In the following snippet, `stereoImageLeft` and `stereoImageRight` must have been obtained
from two input videos or a single stereo camera.

```{.cpp}
    // CODE: Get left and right frames, stereoImageLeft and stereoImageRight, as dwImageCUDA from two input videos or from a stereo camera

    // Rectify pair of images
    dwStereoRectifier_rectify(outputRectifiedLeft, outputRectifiedRight, stereoImageLeft, stereoImageRight, stereoRectifier));
```

where `outputRectifiedLeft` and `outputRectifiedRight` now contain the output rectified images.

### Step 6: At runtime, fill the Gaussian pyramids with the rectified frames
At runtime, fill the left and right Gaussian pyramids with the rectified frames as follows:

```{.cpp}
dwImageFilter_computePyramid(&leftPyramid, &outputRectifiedLeft, 0, context);
dwImageFilter_computePyramid(&rightPyramid, &outputRectifiedRight, 0, context);

```
where `leftPyramid` and `rightPyramid` are `::dwPyramidImage` objects that have already been initialized.

@note The Stereo algorithm works with greyscale images only.

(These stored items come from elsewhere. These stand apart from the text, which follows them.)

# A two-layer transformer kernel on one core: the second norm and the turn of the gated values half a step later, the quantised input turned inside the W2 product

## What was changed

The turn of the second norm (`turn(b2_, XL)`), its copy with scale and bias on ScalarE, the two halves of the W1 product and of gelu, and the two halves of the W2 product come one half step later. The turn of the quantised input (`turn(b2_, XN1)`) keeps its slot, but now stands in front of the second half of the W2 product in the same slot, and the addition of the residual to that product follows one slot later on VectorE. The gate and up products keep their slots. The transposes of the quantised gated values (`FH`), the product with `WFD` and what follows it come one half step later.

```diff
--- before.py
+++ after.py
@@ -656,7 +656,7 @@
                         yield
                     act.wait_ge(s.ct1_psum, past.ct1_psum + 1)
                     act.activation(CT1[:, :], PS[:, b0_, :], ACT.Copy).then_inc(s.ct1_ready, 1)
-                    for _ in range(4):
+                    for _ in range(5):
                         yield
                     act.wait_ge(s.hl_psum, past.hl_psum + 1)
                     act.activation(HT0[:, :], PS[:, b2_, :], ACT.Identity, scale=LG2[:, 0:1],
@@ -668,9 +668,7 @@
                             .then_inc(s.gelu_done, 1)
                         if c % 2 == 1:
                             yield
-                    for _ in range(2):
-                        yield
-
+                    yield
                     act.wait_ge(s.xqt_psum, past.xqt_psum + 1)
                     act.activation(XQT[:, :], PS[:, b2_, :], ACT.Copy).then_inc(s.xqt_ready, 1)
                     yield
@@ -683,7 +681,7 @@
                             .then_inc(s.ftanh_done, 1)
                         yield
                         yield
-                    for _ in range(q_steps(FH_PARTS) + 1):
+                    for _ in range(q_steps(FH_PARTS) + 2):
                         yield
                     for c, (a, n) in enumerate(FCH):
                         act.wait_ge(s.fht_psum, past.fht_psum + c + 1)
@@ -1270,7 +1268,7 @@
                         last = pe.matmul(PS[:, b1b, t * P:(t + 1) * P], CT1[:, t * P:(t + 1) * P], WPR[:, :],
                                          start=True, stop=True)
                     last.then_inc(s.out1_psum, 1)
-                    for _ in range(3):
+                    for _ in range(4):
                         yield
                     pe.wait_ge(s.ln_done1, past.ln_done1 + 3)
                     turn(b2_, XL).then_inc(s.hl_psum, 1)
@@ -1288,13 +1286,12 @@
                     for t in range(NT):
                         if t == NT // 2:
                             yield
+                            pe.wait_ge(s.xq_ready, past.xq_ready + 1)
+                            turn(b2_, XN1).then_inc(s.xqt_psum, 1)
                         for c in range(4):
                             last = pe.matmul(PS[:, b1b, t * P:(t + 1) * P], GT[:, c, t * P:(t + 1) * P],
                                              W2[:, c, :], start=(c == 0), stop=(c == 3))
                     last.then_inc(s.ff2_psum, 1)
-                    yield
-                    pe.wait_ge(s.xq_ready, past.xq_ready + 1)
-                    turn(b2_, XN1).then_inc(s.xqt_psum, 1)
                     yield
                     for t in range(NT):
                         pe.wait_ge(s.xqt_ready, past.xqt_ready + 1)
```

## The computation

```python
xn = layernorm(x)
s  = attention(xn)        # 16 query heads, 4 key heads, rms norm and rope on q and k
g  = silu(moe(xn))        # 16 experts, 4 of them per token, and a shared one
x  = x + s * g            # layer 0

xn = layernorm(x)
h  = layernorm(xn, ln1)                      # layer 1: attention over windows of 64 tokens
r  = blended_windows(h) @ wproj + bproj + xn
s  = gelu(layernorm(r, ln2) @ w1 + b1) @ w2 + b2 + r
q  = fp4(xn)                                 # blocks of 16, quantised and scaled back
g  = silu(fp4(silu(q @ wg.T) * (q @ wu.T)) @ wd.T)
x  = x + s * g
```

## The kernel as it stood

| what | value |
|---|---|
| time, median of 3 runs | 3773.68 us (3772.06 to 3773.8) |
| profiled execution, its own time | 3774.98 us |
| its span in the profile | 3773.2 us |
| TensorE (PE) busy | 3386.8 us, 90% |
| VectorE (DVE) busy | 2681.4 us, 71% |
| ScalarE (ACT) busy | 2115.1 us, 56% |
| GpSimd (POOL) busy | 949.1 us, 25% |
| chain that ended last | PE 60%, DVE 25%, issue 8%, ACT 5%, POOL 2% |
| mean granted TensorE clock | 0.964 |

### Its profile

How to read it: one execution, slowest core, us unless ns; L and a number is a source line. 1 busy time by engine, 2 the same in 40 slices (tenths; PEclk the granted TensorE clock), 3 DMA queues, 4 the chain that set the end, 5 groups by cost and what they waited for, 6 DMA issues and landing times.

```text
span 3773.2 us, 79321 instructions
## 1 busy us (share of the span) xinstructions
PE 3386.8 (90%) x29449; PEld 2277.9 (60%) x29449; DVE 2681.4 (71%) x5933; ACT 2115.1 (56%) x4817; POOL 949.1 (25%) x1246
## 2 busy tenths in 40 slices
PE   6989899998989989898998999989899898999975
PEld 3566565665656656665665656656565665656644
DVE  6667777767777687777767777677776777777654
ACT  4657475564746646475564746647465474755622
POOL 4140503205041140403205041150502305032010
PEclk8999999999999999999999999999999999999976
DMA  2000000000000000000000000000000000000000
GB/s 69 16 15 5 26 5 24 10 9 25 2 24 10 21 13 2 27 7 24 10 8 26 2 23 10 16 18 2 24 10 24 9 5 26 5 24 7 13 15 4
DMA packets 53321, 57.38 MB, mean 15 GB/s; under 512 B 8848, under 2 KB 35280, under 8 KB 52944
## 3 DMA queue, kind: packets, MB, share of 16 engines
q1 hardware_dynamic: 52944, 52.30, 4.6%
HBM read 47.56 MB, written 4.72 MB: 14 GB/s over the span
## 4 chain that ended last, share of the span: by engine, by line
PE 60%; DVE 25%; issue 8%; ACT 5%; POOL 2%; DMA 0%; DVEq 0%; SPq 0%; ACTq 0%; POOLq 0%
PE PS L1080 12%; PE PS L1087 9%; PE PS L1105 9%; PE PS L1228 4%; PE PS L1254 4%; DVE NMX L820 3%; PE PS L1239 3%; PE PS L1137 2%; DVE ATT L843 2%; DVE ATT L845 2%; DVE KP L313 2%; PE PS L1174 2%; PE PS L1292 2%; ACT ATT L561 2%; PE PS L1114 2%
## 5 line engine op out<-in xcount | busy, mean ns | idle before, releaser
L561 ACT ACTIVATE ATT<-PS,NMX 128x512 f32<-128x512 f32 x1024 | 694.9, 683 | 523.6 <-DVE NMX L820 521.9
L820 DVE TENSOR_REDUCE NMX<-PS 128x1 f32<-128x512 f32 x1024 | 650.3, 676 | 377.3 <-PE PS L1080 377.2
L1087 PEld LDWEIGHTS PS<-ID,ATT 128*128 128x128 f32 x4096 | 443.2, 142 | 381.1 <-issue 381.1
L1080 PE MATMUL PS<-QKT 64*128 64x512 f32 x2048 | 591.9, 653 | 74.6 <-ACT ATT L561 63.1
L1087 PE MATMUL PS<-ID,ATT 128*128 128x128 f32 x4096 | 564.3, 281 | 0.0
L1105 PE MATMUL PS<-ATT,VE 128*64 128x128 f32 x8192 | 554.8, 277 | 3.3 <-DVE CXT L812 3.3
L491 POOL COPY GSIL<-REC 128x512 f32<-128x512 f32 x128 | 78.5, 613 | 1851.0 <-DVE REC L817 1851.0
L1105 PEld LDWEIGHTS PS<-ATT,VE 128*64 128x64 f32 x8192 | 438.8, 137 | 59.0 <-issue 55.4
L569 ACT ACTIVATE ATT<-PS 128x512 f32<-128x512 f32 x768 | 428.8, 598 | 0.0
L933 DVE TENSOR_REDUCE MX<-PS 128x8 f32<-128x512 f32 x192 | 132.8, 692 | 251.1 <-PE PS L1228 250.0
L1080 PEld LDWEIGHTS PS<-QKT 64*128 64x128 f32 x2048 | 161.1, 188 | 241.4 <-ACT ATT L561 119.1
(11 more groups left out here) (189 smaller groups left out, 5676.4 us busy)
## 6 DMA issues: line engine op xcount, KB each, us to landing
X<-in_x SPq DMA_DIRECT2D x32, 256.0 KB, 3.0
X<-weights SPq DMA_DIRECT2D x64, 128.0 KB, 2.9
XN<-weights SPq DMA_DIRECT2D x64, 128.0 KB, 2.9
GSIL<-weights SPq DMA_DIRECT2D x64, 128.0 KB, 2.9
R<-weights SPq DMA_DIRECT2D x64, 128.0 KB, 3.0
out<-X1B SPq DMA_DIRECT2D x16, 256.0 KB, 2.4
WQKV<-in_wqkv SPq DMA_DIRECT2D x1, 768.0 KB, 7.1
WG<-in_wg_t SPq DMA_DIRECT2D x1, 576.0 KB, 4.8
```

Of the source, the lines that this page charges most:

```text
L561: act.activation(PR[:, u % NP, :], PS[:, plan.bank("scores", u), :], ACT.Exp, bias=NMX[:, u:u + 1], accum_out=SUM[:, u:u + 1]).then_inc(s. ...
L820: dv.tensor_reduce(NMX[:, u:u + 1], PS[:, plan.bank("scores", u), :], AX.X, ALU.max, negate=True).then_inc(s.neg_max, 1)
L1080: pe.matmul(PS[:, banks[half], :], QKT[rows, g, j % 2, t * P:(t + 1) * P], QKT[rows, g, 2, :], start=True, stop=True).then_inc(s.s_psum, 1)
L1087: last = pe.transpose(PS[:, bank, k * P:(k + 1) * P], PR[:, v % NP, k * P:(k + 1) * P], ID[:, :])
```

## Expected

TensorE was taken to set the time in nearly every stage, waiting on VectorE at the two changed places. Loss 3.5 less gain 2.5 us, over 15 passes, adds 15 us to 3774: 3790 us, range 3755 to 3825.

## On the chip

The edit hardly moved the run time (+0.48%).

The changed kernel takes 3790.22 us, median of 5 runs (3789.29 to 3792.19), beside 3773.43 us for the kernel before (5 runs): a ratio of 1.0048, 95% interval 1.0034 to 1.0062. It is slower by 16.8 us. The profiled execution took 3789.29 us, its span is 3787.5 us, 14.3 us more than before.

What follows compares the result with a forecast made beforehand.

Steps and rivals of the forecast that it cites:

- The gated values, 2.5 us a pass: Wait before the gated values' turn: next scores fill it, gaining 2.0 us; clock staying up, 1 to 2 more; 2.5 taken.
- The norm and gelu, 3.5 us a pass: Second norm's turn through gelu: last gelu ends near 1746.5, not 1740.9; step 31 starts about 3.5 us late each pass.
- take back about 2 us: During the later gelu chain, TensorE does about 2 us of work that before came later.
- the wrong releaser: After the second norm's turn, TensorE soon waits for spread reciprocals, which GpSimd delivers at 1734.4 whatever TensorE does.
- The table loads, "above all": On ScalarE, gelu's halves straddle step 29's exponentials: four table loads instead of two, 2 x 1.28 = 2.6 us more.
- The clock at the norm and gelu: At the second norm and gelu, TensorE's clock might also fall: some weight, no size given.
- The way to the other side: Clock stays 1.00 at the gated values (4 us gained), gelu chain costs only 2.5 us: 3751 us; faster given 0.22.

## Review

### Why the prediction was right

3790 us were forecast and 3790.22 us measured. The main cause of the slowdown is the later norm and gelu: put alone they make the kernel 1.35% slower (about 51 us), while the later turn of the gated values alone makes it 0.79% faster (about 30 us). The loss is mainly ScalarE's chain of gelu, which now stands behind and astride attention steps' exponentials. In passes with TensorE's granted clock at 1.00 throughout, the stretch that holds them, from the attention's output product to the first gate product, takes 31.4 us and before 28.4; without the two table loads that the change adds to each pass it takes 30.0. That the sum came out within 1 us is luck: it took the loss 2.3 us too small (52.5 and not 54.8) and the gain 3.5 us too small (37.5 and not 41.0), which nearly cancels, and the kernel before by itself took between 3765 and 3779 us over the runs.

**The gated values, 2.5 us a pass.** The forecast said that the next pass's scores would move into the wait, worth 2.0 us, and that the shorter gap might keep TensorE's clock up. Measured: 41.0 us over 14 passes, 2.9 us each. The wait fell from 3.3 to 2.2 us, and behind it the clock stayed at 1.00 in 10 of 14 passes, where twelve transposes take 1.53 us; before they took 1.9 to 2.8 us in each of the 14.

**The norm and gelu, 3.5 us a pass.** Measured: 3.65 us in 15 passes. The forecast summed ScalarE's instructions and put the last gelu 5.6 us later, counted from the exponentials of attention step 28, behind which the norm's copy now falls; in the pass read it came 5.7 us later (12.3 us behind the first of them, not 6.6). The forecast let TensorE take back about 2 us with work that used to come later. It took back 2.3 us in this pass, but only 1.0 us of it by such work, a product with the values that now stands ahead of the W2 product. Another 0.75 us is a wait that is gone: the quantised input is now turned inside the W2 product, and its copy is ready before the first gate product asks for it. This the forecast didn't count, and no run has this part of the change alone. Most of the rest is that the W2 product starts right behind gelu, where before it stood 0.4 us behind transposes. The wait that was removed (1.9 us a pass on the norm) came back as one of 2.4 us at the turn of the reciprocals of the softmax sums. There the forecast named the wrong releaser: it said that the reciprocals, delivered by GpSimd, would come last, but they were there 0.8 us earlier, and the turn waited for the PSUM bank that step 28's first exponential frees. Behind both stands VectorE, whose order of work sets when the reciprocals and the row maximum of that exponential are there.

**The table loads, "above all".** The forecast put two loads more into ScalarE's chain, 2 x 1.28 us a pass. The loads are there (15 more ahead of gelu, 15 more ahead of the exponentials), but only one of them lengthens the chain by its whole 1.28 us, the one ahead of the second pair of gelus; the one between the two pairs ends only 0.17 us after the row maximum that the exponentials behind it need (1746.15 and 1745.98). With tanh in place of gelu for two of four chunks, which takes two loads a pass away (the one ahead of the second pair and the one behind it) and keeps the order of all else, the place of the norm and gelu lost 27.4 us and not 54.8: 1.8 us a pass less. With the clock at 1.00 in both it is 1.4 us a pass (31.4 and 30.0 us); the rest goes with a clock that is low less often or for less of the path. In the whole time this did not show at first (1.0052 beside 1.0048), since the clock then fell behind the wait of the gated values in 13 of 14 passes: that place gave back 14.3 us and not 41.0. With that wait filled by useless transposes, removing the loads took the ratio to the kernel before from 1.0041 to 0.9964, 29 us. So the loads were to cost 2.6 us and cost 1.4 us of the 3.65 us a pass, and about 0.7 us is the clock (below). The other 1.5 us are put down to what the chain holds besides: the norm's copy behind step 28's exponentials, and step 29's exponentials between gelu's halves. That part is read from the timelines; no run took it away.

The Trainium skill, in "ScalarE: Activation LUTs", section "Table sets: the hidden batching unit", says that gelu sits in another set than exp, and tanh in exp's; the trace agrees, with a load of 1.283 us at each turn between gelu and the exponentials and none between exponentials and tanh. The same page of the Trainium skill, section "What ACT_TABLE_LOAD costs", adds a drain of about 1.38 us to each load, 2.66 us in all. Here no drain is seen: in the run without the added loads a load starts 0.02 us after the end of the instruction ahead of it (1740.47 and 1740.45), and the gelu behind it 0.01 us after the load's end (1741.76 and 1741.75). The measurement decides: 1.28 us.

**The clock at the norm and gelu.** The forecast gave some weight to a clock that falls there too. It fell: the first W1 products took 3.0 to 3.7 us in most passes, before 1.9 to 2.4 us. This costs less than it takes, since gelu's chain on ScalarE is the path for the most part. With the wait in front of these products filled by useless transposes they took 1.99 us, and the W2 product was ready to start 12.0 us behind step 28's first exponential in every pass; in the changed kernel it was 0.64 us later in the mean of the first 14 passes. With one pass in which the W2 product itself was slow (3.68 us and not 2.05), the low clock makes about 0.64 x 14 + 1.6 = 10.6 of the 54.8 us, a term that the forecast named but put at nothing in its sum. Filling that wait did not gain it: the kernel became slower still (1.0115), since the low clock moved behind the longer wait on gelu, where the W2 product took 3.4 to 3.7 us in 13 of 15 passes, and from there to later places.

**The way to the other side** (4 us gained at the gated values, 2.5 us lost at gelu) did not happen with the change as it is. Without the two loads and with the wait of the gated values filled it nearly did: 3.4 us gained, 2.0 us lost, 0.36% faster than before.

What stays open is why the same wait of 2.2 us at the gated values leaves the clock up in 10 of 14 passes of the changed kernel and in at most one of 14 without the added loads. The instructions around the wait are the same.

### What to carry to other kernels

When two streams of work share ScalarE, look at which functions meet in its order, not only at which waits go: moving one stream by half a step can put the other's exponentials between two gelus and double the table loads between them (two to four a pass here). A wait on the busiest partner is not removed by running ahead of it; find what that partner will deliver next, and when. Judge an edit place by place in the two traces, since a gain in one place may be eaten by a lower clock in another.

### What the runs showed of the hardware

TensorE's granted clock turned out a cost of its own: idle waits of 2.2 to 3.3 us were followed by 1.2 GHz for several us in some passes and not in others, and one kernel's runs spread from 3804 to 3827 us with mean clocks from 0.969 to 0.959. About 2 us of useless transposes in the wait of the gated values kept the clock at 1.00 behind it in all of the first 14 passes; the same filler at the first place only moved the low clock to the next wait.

Therefore, `outputRectifiedLeft` and `outputRectifiedRight` must have only one plane.
Otherwise, additional steps may be required before building the pyramids.
For example, in the case of RGBA images, you would have first to convert to YUV and then extract the Y-plane (by calling `dwImageCUDA_getPlaneAsImage()`) before building the pyramids.

### Step 7: Compute the disparity map
Call `dwStereo_computeDisparity()` to compute the disparity map based on the parameters set in `dwStereoParams`.

```{.cpp}
    // Compute disparity given left and right pyramid
    dwStereo_computeDisparity(leftPyramid, rightPyramid, stereoAlgorithm));
```

`dwStereo_getDisparity()` can be called to retrieve the disparity map of the desired side.

```{.cpp}
    // get disparity maps
    const dwImageCUDA *disparityLeft, *disparityRight;
    dwStereo_getDisparity(disparityLeft, DW_STEREO_SIDE_LEFT, stereoAlgorithm);
    dwStereo_getDisparity(disparityRight, DW_STEREO_SIDE_RIGHT, stereoAlgorithm));
```

### Step 8 (Optional): Get an estimation of the confidence associated with each map
In cases where further processing is performed, it can be useful to have an estimation of the confidence associated to each disparity map.

To retrieve the confidence map of the corresponding disparity map, call `dwStereo_getConfidence()` as follows:

```{.cpp}
    // get confidence maps
    const dwImageCUDA *confidenceLeft, *confidenceRight;
    dwStereo_getConfidence(confidenceLeft, DW_STEREO_SIDE_LEFT, stereoAlgorithm);
    dwStereo_getConfidence(confidenceRight, DW_STEREO_SIDE_RIGHT, stereoAlgorithm);
```

Confidence is defined as an 8-bit value, where:
- 0 represents occlusion
- 1 represents an invalid disparity
- Other values represent a confidence score where 255 is maximum and 2 is minimum

An occlusion is a region of the image that is visible in one stereo image but not in the other.
An invalid disparity is found in regions containing no information, and its value has no confidence.

To obtain a real occlusion in the confidence map, both disparity maps must be computed. If only one is computed, then the occlusion can be roughly found among low confidence pixels in the confidence map.

Extracting a disparity map with a resolution lower than that of the input images can greatly improve the runtime and smoothness of the result. However, this improvement comes at the expense of edge precision and overall estimation accuracy.

### Step 9: Release the stereo rectifier and stereo algorithm
Finally, release the stereo rectifier and stereo algorithm as follows:

```{.cpp}
    // Release stereo rectifier
    dwStereoRectifier_release(stereoRectifier);

    // Release stereo module
    dwStereo_release(stereoAlgorithm);
```

For more details see @ref dwx_stereo_disparity_sample, where it is shown how to perform image rectification and disparity estimation on a video pair. In the sample, horizontal lines are rendered to show how the pixels in both rectified images lay on the same horizontal line and the resulting disparity maps are visualized.